A report from the CMS experiment

Fig. 1.

One of the best strategies for searching for new physics in the TeV regime is to look for the decays of new particles. The CMS collaboration has searched in the dilepton channel for particles with masses above a few hundred GeV since the start of LHC data taking. Thanks to newly developed triggers, the searches are now being extended to the more difficult lower range of masses. A promising possible addition to the Standard Model (SM) that could exist in this mass range is the dark photon (ZD). Its coupling with SM particles and production rate depend on the value of a kinetic mixing coefficient ε, and the resulting strength of the interaction of the ZD with ordinary matter may be several orders of magnitude weaker than the electroweak interaction.

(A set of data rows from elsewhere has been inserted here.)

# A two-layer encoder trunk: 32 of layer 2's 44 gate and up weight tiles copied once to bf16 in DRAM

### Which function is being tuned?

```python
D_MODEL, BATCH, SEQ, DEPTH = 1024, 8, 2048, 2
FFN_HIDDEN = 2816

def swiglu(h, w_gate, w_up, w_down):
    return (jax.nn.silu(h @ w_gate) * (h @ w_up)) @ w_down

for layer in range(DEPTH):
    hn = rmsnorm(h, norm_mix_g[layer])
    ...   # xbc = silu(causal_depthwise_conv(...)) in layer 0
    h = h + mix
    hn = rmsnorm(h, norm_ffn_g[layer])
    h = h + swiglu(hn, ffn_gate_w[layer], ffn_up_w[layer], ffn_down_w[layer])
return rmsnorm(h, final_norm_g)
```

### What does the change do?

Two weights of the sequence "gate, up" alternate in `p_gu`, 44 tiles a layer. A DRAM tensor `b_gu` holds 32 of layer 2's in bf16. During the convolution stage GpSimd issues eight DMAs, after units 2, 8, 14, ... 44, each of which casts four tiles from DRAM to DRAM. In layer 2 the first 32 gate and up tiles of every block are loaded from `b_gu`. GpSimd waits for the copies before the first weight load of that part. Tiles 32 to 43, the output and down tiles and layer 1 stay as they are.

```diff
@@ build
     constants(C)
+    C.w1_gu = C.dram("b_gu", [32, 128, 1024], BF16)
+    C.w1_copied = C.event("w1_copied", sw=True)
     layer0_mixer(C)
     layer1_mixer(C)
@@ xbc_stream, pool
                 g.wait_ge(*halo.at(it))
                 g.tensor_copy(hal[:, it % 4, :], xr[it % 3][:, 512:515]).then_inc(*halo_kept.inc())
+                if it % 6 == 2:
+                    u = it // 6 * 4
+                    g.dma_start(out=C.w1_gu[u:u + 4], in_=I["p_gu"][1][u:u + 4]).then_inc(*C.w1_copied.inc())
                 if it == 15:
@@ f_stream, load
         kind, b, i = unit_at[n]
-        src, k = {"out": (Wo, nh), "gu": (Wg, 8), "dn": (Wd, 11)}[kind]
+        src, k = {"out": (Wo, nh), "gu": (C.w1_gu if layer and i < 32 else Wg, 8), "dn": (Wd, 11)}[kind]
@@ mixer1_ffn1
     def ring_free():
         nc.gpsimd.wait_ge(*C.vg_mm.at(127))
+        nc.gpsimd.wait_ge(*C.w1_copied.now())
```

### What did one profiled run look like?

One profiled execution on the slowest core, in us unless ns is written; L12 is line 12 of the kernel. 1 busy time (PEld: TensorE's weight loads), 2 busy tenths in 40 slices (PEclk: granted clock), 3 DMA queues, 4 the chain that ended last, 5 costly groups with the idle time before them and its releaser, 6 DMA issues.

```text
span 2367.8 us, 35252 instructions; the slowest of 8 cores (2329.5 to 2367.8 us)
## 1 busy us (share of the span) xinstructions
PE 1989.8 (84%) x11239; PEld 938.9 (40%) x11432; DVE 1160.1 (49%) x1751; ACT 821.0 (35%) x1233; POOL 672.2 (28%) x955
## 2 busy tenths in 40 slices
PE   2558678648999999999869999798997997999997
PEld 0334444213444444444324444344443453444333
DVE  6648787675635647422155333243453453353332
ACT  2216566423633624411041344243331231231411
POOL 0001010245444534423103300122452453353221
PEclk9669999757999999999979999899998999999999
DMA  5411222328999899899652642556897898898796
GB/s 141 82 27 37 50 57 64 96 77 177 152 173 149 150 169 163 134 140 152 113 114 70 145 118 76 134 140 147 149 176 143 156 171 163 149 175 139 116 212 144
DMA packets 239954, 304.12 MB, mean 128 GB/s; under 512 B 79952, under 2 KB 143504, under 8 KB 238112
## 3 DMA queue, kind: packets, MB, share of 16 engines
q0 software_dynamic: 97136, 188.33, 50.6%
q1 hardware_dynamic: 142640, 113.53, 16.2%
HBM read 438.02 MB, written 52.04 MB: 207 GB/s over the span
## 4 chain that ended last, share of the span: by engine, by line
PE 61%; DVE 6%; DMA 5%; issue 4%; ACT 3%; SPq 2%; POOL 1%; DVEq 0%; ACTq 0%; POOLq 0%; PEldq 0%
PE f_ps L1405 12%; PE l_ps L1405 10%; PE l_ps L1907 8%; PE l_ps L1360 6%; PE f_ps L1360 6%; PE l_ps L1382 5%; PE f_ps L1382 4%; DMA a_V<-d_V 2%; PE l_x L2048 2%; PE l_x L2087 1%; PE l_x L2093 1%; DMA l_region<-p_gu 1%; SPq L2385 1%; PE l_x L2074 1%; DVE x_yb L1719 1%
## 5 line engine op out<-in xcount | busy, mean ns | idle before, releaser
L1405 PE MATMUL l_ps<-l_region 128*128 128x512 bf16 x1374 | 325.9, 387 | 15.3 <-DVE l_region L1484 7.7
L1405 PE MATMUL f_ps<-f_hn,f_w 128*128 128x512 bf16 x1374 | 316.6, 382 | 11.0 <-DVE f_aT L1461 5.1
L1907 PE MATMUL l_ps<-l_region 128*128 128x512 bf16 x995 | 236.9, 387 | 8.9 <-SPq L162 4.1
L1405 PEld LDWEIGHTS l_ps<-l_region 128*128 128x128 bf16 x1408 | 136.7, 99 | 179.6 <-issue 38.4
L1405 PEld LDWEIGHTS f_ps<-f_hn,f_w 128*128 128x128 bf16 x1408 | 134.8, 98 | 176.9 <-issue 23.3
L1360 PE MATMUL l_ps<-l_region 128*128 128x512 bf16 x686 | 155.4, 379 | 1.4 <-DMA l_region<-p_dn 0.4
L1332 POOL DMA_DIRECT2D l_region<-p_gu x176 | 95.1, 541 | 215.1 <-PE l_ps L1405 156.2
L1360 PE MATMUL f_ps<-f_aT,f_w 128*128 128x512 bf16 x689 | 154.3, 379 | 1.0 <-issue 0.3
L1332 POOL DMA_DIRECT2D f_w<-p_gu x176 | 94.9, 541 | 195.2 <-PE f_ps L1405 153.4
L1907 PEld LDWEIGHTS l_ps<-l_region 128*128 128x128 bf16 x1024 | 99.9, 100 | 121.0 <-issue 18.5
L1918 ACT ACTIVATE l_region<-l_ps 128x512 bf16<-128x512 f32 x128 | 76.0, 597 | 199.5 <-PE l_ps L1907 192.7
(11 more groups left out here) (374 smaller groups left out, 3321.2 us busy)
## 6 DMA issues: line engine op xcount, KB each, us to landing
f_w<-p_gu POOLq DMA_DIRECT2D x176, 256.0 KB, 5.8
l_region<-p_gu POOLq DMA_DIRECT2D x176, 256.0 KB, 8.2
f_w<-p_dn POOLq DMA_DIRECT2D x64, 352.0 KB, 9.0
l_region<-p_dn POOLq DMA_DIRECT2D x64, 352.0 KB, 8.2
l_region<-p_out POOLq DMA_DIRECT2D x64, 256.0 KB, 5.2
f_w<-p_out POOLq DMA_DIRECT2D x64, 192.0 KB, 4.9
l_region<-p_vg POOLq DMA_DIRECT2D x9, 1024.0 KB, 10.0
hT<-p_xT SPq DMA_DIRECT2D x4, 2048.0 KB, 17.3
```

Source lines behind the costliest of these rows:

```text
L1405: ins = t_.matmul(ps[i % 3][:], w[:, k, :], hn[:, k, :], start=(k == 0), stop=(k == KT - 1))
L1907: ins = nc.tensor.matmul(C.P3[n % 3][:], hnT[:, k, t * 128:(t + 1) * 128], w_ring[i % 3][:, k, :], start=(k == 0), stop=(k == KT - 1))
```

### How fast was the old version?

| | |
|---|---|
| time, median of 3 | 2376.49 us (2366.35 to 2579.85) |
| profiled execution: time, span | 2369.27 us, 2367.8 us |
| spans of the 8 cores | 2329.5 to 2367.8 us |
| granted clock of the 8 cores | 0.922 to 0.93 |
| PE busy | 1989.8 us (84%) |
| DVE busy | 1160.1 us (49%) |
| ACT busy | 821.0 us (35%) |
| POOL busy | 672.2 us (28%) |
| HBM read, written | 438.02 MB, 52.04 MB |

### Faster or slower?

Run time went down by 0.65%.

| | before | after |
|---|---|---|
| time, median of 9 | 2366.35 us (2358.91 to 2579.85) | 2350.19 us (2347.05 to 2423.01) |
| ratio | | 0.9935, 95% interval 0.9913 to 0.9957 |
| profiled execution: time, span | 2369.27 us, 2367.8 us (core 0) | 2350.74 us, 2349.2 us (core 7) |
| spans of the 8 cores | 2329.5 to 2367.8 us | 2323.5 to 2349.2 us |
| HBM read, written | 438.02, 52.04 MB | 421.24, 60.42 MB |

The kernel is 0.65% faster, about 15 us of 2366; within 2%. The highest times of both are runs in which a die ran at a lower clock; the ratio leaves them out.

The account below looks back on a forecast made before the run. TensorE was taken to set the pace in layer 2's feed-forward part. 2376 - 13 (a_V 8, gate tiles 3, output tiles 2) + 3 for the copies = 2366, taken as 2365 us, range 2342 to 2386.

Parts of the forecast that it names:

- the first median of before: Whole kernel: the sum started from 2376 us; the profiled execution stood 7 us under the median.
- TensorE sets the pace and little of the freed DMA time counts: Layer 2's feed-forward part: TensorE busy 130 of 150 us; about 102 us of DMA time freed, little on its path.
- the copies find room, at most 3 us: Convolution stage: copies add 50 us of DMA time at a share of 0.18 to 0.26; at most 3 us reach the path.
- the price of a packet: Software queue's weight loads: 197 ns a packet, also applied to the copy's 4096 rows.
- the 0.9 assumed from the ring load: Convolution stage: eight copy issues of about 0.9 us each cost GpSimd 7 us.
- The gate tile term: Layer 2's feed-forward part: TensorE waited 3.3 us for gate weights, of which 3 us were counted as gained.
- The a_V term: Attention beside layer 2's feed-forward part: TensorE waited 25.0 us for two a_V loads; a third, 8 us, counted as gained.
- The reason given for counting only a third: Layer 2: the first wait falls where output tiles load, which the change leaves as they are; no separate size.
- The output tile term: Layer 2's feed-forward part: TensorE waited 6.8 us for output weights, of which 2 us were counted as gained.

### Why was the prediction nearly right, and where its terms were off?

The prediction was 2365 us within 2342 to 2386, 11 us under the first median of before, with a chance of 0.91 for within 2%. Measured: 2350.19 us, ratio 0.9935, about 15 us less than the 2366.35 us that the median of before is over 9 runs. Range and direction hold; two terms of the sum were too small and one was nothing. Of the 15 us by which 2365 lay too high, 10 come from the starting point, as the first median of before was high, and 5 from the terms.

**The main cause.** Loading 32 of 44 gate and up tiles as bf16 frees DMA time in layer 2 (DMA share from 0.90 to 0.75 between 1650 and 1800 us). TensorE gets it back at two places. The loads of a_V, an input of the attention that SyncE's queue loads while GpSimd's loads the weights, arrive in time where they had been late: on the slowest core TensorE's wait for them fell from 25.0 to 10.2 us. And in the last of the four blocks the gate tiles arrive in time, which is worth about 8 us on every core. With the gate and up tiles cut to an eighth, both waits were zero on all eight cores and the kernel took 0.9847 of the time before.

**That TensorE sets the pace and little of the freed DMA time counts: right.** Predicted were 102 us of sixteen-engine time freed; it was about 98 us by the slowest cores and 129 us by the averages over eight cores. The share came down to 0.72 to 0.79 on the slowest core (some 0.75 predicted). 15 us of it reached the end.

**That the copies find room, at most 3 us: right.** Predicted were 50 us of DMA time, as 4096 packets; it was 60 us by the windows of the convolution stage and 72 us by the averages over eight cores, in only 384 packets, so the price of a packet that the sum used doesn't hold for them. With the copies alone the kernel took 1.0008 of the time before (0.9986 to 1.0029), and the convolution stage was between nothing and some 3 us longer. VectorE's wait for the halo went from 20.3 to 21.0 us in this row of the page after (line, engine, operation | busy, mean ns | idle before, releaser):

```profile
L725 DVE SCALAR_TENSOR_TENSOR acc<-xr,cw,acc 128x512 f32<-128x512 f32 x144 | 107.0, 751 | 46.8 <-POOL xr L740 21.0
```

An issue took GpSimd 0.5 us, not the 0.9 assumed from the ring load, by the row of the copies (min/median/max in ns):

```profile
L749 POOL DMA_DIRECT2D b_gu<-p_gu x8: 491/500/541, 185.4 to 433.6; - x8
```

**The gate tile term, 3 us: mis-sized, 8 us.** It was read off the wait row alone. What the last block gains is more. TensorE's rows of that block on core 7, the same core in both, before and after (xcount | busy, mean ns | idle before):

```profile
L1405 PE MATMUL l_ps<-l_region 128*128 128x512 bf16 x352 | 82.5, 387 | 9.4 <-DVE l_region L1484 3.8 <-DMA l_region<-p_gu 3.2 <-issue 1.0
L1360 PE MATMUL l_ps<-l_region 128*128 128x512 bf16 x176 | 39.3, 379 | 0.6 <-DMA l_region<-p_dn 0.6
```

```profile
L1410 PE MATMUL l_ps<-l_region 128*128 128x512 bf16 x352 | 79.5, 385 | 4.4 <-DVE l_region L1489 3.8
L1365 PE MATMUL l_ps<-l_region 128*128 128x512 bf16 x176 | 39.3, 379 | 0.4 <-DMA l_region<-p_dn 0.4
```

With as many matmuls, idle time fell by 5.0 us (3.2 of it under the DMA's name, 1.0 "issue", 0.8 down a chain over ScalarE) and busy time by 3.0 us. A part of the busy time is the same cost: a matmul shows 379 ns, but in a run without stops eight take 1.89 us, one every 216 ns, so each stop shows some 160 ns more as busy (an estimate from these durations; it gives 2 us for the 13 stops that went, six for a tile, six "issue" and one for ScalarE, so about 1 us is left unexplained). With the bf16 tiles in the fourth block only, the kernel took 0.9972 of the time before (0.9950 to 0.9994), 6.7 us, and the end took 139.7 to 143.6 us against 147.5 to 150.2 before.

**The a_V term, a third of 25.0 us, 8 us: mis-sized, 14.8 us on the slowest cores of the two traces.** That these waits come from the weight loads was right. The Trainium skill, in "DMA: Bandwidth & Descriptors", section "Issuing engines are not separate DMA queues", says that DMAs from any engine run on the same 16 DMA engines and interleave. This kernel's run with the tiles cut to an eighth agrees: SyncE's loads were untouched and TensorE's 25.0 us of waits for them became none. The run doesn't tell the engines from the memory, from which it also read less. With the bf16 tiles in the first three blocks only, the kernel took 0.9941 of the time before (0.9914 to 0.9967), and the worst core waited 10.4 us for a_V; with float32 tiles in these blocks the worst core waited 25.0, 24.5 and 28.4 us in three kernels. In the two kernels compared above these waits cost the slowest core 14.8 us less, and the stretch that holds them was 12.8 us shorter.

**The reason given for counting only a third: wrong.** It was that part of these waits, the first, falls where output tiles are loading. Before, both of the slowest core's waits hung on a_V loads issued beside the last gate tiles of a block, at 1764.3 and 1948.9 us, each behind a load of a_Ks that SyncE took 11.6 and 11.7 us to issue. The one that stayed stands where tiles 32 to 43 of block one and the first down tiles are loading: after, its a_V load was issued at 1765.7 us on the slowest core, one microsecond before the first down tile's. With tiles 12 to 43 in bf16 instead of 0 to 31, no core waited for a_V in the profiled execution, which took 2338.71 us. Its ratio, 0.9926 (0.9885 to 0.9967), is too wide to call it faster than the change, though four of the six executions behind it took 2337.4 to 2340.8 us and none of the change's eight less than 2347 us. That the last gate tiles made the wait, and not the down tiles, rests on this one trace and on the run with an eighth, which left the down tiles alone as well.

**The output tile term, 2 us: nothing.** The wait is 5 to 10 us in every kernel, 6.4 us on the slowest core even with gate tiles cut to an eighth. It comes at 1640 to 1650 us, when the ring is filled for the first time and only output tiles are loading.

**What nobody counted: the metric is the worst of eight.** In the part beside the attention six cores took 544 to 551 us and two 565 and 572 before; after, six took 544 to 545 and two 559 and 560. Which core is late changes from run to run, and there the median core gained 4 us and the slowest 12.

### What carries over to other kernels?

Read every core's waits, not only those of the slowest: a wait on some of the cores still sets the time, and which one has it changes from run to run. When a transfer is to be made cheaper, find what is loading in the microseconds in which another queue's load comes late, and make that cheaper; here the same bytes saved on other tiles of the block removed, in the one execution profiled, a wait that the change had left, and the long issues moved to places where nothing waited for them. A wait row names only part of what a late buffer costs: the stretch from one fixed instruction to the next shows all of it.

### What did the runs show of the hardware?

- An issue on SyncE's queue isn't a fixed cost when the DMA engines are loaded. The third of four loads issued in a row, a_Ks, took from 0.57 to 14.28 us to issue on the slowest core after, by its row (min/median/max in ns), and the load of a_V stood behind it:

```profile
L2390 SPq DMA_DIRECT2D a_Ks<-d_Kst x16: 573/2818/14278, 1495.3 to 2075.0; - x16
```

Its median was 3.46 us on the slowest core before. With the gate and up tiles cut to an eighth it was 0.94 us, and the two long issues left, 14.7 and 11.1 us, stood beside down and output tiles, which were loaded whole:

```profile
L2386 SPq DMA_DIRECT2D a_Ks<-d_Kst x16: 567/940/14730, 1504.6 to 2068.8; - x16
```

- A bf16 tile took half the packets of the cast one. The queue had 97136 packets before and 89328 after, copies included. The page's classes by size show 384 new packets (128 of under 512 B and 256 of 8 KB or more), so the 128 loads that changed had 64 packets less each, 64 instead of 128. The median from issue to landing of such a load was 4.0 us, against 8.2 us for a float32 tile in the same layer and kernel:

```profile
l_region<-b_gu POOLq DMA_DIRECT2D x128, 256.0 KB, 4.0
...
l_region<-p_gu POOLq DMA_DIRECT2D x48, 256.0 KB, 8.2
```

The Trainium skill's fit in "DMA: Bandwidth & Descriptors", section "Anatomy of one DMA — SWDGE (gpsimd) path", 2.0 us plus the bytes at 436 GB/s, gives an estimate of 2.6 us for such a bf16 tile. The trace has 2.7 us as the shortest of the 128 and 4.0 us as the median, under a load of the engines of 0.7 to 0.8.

The CMS collaboration has recently presented results of a search for a narrow resonance decaying to a pair of muons in the mass range from 11.5 to 200 GeV. This search looks for a strikingly sharp peak on top of a smooth dimuon mass spectrum that arises mainly from the Drell–Yan process. At masses below approximately 40 GeV, conventional triggers are the main limitation for this analysis as the thresholds on the muon transverse momenta (pT), which are applied online to reduce the rate of events saved for offline analysis, introduce a significant kinematic acceptance loss, as evident from the red curve in figure 1.

Fig. 2.

A dedicated set of high-rate dimuon “scouting” triggers, with some additional kinematic constraints on the dimuon system and significantly lower muon pT thresholds, was deployed during Run 2 to overcome this limitation. Only a minimal amount of high-level information from the online reconstruction is stored for the selected events. The reduced event size allows significantly higher trigger rates, up to two orders of magnitude higher than the standard muon triggers. The green curve in figure 1 shows the dimuon invariant mass distribution obtained from data collected with the scouting triggers. The increase in kinematic acceptance for low masses can be well appreciated.

The full data sets collected with the muon scouting and standard dimuon triggers during Run 2 are used to probe masses below 45 GeV, and between 45 and 200 GeV, respectively, excluding the mass range from 75 to 110 GeV where Z-boson production dominates. No significant resonant peaks are observed, and limits are set on ε2 at 90% confidence as a function of the ZD mass (figure 2). These are among the world’s most stringent constraints on dark photons in this mass range.

Further reading

CMS Collab. 2019 CMS-PAS-EXO-19-018.